The solution is the soap stack.  Through careful engineering and soap size matching, the cheapskate constructs a multi-bar creation that maintains the bulk and heft necessary to proper soap usage.  It takes patience, and some dry aging, for the soap tails to become welded together into a functional unit, leaving you with a riotously multi-hued object.  But when it works, the result is an immensely satisfying accomplishment for the practitioner of household economy.

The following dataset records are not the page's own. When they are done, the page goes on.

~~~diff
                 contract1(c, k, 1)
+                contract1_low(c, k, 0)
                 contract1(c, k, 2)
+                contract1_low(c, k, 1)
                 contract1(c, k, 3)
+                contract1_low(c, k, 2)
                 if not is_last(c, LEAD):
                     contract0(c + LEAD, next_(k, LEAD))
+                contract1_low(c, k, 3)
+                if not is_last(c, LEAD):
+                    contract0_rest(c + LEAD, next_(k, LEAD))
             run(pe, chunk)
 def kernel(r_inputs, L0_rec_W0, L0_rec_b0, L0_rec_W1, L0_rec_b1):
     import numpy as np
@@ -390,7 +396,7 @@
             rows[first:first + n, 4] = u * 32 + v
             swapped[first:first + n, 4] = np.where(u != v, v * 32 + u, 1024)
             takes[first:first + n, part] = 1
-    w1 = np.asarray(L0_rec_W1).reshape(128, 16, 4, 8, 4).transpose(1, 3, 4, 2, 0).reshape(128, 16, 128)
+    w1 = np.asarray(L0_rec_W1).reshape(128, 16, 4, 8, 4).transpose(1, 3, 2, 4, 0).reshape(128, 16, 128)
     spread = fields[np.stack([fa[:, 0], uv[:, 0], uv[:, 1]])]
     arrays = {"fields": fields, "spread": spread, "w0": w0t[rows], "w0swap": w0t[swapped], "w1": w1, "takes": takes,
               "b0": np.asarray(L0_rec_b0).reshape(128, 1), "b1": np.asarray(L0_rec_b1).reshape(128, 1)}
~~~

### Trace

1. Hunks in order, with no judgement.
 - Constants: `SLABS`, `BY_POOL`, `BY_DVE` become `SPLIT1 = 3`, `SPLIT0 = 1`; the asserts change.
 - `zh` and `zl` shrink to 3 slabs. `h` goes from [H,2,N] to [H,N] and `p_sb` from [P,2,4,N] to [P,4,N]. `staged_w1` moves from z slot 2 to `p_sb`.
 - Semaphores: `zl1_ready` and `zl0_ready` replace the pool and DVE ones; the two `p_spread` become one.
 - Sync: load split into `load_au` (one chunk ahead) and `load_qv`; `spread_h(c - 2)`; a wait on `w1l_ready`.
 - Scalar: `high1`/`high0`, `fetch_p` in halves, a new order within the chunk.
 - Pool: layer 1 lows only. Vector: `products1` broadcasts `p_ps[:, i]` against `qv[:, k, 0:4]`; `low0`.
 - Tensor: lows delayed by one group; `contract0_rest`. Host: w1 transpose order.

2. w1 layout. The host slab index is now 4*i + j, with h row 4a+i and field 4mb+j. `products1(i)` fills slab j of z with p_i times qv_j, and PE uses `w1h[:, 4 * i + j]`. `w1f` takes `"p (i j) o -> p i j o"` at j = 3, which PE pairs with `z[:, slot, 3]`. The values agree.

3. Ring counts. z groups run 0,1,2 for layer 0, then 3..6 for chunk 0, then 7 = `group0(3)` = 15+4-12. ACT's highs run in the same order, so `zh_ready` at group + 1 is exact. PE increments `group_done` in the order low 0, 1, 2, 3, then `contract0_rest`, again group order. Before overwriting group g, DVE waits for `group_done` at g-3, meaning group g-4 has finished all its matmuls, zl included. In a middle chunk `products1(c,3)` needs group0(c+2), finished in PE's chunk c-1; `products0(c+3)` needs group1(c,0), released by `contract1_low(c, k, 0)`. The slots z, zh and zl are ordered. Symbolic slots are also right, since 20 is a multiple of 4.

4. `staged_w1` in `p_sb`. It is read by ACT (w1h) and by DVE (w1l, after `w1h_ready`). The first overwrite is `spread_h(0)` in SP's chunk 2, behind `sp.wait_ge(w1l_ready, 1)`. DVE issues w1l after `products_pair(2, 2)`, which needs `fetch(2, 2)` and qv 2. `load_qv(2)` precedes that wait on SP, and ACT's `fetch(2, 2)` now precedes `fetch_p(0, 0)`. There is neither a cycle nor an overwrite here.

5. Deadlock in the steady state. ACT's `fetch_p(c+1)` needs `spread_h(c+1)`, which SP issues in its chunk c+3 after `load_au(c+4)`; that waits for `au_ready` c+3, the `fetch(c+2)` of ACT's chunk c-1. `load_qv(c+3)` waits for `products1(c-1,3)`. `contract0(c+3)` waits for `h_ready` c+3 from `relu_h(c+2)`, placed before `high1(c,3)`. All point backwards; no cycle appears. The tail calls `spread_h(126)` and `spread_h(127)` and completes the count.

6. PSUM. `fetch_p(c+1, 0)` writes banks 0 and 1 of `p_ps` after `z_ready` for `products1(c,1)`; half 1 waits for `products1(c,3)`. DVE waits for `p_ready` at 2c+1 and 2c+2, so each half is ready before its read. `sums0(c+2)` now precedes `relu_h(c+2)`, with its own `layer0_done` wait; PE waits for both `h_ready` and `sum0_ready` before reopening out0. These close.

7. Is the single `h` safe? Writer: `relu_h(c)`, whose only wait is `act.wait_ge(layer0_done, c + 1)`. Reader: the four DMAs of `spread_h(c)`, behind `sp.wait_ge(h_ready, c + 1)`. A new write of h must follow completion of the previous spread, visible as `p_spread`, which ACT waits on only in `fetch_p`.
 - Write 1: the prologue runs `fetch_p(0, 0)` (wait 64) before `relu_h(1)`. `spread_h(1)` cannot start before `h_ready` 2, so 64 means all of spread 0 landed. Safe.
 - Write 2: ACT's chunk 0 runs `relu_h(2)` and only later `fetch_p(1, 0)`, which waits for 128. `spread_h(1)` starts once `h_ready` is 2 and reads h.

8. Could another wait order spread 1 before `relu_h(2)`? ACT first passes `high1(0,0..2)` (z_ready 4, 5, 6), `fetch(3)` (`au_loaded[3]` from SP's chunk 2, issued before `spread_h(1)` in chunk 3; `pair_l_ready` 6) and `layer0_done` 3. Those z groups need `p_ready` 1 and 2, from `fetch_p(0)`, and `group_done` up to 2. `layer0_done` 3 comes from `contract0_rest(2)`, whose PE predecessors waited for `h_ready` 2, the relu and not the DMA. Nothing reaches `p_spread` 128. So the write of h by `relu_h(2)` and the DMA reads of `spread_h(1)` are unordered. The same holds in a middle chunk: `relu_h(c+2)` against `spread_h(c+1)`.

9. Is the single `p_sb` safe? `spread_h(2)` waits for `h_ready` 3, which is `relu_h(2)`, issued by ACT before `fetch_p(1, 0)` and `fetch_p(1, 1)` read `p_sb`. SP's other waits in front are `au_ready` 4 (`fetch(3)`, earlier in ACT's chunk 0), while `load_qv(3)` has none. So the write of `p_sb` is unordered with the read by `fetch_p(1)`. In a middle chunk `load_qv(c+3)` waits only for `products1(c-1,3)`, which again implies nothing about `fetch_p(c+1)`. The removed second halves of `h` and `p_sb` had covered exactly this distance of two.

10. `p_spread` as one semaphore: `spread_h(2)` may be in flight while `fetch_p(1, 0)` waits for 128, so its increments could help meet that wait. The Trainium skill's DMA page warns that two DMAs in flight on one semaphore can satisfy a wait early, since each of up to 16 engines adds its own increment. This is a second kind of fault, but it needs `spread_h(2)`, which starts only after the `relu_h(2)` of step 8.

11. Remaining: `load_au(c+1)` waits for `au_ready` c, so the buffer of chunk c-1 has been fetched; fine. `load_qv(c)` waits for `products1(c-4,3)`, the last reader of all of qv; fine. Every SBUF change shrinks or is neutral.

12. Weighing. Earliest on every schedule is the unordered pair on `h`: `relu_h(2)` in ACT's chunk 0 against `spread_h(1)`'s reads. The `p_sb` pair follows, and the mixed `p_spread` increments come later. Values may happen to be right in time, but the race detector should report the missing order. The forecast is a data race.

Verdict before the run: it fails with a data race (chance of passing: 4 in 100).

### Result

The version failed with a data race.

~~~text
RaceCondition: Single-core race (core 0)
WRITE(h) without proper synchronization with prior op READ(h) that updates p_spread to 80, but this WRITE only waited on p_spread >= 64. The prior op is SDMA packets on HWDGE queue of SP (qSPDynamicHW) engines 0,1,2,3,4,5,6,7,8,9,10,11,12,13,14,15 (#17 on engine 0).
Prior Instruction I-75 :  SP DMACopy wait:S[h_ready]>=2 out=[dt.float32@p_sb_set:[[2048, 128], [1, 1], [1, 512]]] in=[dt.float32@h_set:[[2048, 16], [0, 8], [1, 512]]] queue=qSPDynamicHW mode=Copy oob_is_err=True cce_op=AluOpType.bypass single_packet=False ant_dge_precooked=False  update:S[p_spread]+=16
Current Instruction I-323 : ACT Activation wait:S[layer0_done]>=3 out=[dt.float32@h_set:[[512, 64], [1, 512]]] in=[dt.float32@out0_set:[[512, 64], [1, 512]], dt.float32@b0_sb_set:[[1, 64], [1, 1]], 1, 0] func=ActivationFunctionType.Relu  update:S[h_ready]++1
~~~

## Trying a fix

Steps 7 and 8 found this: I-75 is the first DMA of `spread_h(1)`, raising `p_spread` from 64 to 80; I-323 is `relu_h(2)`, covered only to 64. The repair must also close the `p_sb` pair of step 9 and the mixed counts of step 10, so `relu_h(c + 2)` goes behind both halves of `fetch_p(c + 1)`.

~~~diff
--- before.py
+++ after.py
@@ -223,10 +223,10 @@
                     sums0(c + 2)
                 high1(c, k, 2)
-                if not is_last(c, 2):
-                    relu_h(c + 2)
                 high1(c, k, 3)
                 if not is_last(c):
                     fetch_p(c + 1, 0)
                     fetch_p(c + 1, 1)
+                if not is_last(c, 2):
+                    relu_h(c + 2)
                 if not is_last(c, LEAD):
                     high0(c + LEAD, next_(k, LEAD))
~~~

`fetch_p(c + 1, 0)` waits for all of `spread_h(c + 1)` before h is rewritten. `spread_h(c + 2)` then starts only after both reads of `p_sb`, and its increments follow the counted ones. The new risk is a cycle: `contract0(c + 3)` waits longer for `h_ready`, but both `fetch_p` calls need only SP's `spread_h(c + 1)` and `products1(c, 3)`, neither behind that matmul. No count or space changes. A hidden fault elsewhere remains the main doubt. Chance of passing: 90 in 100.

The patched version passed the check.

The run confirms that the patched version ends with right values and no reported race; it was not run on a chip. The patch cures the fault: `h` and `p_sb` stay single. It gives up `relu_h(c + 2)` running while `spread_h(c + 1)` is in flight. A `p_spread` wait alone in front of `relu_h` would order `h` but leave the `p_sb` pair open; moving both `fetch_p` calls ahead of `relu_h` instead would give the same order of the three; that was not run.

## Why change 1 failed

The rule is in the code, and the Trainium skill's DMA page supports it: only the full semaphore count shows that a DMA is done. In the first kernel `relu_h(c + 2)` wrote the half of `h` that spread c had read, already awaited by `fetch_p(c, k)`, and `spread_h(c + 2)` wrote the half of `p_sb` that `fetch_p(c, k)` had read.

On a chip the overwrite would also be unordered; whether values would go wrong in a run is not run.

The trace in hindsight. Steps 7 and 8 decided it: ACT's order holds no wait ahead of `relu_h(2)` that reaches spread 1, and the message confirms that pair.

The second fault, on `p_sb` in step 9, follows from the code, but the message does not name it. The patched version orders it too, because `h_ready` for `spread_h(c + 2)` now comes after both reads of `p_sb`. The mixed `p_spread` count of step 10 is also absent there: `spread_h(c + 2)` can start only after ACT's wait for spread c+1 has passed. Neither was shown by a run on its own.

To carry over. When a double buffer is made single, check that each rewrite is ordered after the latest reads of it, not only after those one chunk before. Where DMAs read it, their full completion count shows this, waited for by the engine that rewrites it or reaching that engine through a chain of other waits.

Of course, it drives Kish nuts when I do this.

Hotel Soap

At some point in the not-too-distant past — I’m not sure exactly when — every hotel in the United States decided that it needed to stock guest room bathrooms with soap that is an apparently random combination of fruit, plant, and flower fragrances.  In my latest hotel stay, the soap, as well as the shampoo, conditioner, and every other personal hygiene item, uses a lime/coconut/verbena combination.  At other hotels, I’ve used soap that featured fresh mint, basil, mandarin orange, lemon, mango, sandalwood, witchhazel, organic flax seed, and countless other scents.

Verbena

Verbena

Why must this be so?  Am I the only traveler who yearns for a bar of Ivory soap, or Dial, or even Irish Spring?  It cannot be that every hotel guest wants to emerge from his hotel room, fresh from a morning shower but smelling like a riotous collection of every item stocked on the shelves of the neighborhood greengrocer.   And who comes up with these curious combinations?  Do soap companies now employ rugged fragrance hunters who hack their way through the rain forest, looking for new plants with new odors?  Do they have labs where they test weird fragrance mixtures concocted by mad scientists?

What is verbena, anyway?  I checked, and it is a flower . . . and a pretty one, at that.  Doesn’t smell bad, either — it is just not what I necessarily want to smell like when I head off to a business meeting on the road.